Вялый и длинный, вечно такой вельветовый, коричневатый, Никита был в тот вечер до похабнейшей уже степени расслаблен и заикался сильно сверх своей меры, стало быть, перебрал уже за пол-литра. Огородников, конечно же, спешил, согласился, тут же забыл и вот только лишь сегодня вдруг – словно рожок где-то протрубил – вспомнил, и его вдруг осенило – а вдруг?
Ангелы меценатства давно уже отлетели от мамонтовского дворца, в нем воцарился с претензией на вечное проживание смутно ухмыляющийся демон дружбы. Из-под дверей в деловом коридорчике трещали пишмашинки, бубнили телефонные голоса.

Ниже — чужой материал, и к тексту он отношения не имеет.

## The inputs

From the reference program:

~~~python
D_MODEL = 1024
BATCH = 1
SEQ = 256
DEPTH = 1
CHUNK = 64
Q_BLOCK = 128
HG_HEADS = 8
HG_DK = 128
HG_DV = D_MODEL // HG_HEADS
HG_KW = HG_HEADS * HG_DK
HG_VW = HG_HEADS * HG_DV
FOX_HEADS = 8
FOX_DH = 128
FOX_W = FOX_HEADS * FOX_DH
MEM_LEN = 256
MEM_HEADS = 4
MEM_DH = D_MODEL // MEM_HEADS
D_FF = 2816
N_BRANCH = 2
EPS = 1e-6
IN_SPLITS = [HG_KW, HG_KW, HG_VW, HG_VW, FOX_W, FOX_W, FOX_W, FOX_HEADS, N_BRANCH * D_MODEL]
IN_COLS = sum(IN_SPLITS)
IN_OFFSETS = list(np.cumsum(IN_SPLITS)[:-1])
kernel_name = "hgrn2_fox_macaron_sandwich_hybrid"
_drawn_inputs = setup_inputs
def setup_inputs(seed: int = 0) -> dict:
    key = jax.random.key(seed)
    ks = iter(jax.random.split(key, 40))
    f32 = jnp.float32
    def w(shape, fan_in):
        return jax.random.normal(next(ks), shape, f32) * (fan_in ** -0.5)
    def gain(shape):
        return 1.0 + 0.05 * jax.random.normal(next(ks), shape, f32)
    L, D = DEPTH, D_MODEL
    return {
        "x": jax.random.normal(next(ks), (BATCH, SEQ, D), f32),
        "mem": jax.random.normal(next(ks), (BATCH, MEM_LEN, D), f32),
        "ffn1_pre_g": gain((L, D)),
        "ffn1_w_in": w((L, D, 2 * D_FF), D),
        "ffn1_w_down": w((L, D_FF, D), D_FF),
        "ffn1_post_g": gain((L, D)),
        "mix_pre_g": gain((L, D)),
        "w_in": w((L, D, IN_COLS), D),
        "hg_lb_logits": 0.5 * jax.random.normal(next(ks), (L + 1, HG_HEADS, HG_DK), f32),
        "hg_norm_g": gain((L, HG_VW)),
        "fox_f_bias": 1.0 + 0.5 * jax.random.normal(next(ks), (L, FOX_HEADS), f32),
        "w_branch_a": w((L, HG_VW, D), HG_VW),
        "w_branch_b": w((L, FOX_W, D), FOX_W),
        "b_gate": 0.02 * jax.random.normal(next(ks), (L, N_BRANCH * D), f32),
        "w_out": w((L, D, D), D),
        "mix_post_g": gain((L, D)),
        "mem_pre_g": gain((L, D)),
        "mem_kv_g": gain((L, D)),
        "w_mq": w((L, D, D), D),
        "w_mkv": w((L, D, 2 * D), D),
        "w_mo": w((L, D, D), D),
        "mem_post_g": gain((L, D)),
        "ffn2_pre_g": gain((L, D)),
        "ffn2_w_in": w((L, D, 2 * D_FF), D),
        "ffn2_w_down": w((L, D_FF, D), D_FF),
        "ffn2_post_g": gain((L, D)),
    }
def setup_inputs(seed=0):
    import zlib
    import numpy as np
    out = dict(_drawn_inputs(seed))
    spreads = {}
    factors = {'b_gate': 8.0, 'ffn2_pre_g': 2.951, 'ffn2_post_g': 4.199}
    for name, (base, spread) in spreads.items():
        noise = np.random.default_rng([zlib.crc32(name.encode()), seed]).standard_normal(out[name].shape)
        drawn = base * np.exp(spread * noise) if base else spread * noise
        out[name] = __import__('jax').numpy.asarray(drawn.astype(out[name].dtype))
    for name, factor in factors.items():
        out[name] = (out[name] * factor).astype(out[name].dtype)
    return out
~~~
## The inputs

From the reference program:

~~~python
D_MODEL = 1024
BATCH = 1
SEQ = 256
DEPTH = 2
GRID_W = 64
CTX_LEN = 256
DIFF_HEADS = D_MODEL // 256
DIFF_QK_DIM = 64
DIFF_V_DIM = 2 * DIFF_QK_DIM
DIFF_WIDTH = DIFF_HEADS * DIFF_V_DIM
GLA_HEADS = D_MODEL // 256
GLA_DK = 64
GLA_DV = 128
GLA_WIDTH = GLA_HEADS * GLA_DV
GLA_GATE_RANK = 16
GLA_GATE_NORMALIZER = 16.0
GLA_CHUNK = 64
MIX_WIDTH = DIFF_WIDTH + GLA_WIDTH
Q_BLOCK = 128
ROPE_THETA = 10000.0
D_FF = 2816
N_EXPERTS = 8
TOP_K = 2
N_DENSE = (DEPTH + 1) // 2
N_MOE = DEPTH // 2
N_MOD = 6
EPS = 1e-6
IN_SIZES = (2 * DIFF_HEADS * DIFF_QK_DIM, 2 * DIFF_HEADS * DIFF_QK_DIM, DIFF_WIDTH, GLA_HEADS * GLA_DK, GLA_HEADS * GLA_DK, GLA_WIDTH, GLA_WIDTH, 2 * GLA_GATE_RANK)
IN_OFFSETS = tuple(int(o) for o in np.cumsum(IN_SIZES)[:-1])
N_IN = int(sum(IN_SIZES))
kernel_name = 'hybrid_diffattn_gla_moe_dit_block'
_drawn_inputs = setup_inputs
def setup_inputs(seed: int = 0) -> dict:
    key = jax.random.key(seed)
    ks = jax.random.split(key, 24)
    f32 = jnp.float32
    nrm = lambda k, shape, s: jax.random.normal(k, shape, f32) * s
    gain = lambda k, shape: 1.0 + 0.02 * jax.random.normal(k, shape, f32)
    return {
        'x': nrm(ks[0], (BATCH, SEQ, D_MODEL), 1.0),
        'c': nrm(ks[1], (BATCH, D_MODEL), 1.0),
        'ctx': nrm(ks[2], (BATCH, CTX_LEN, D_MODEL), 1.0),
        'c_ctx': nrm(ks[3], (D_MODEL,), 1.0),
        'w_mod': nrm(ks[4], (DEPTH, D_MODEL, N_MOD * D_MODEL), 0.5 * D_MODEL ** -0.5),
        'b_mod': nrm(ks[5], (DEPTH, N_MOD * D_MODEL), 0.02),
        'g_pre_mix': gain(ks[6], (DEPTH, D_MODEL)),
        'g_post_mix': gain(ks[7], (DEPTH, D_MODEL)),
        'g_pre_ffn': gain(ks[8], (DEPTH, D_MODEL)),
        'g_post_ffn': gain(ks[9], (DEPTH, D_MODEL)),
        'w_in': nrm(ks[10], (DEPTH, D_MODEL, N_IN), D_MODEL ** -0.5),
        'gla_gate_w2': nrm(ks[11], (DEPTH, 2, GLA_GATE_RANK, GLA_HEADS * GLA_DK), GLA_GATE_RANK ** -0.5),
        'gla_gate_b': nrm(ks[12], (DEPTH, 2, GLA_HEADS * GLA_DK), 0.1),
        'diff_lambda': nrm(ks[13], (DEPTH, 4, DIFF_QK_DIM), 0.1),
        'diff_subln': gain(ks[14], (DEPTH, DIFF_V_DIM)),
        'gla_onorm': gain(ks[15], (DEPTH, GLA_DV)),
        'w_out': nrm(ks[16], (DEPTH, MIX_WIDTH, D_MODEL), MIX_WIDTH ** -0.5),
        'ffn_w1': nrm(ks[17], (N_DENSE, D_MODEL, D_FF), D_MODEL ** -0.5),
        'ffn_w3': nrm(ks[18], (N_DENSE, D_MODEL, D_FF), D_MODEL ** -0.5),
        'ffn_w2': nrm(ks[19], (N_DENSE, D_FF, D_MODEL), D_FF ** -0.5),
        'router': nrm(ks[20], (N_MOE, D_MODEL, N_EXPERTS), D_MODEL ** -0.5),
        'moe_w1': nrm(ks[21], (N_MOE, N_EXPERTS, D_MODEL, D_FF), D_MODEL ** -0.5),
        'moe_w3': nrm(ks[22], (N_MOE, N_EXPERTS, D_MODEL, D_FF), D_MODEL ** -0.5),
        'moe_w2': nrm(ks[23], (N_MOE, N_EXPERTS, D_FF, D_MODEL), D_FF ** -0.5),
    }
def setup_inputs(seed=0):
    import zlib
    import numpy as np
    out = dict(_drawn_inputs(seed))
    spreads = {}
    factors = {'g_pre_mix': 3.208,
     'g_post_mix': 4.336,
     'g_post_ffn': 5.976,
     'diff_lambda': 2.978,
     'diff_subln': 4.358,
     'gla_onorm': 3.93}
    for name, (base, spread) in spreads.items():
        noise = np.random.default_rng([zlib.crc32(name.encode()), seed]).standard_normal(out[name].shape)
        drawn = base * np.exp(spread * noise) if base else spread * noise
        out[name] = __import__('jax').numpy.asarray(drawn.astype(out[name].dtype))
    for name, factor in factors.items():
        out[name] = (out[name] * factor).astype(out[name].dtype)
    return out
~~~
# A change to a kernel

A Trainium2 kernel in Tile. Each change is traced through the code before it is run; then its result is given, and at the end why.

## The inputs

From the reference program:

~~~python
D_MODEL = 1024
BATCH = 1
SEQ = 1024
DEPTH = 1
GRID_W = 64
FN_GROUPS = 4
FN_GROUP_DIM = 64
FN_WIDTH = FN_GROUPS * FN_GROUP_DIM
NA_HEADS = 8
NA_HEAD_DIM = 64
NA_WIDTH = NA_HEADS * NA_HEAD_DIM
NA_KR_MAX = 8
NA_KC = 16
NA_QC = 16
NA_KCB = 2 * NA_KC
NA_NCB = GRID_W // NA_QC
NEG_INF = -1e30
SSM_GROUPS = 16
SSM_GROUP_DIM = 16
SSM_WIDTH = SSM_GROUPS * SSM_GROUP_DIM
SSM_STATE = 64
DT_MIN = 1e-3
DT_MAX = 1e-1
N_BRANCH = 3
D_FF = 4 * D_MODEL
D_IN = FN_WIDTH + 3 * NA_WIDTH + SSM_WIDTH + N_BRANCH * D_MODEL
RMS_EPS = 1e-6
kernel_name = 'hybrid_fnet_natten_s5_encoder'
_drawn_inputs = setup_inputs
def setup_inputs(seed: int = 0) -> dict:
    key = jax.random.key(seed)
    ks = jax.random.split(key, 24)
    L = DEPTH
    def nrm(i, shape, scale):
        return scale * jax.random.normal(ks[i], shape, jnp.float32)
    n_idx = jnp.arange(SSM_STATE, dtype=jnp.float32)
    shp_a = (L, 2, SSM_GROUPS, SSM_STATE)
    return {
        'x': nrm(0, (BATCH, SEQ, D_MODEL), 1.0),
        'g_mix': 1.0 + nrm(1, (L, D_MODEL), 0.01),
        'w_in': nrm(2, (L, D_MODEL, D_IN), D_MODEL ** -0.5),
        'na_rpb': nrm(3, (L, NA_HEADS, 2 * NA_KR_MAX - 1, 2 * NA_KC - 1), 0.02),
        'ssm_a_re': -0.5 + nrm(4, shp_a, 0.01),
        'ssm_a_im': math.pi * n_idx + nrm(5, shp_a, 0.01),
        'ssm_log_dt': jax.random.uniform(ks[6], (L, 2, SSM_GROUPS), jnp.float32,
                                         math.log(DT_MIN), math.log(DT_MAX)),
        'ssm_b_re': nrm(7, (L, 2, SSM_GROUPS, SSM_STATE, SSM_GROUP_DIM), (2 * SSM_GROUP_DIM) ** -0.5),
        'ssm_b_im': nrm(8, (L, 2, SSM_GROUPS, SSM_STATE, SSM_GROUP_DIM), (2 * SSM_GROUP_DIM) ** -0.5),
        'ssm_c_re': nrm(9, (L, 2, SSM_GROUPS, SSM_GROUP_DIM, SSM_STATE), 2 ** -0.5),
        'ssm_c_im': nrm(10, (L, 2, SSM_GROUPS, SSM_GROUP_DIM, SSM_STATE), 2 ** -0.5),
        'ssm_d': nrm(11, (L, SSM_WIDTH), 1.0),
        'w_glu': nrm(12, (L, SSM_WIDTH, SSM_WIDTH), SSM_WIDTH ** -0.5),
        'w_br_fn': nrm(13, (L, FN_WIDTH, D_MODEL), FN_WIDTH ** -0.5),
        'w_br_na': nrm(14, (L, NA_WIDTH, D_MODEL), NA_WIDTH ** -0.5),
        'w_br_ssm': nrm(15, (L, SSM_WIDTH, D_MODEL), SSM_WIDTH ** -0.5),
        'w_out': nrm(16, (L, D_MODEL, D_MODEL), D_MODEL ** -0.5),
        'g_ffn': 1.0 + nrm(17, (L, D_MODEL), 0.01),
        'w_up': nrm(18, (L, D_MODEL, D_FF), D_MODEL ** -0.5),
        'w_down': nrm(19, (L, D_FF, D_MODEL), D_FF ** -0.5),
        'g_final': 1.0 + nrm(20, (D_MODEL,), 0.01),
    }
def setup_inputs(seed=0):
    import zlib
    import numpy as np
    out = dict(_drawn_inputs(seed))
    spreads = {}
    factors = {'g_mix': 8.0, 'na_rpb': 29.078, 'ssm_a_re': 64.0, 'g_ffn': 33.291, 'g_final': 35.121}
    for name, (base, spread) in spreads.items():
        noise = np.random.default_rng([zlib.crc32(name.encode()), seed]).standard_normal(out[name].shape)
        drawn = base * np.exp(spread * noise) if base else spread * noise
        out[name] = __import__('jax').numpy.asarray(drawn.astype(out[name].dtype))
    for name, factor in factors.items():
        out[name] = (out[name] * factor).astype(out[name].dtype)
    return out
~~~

Паспортистка выездного отдела Людмила Терентьевна сидела спиной к двери, ну, и, как обычно, проворачивала что-то свое важное по телефону.
– …погоди, Валентина, ты же вчера говорила о сиреневой, а сегодня, родная моя, бэж… ну… ну… а ты сама-то как считаешь?… голубая?… Фээргэ?… А Югославия?… Япония, родная моя?… Нормальночка… а насчет бэж?
За прошедший год задница Людмилы Терентьевны еще больше округлилась. В углу комнатенки у батареи сушились черные, так называемые «чулковые» сапоги, при надевании обращавшие ножки Людмилы в подобие рояльных. В настоящий момент дама пребывала в пушистых ванных шлепанцах, тоже «не наших». Даже в этом учреждении, где мухи дохли на лету, Людмила Терентьевна была известна своей ленью и неповоротливостью. В прошлом Огородников не раз ускорял ее движения, а следовательно, и получение загранпаспорта при помощи то загранкосметики, то загрансумочки, однажды даже загрантуфли принес, не подошедшие четвертой жене М. Васильевой. Этим «сувенирчикам» Людмила Терентьевна радовалась, как дитя, и действительно начинала подавать своей застоявшейся в московской торговой белиберде «попе» ускоряющие команды.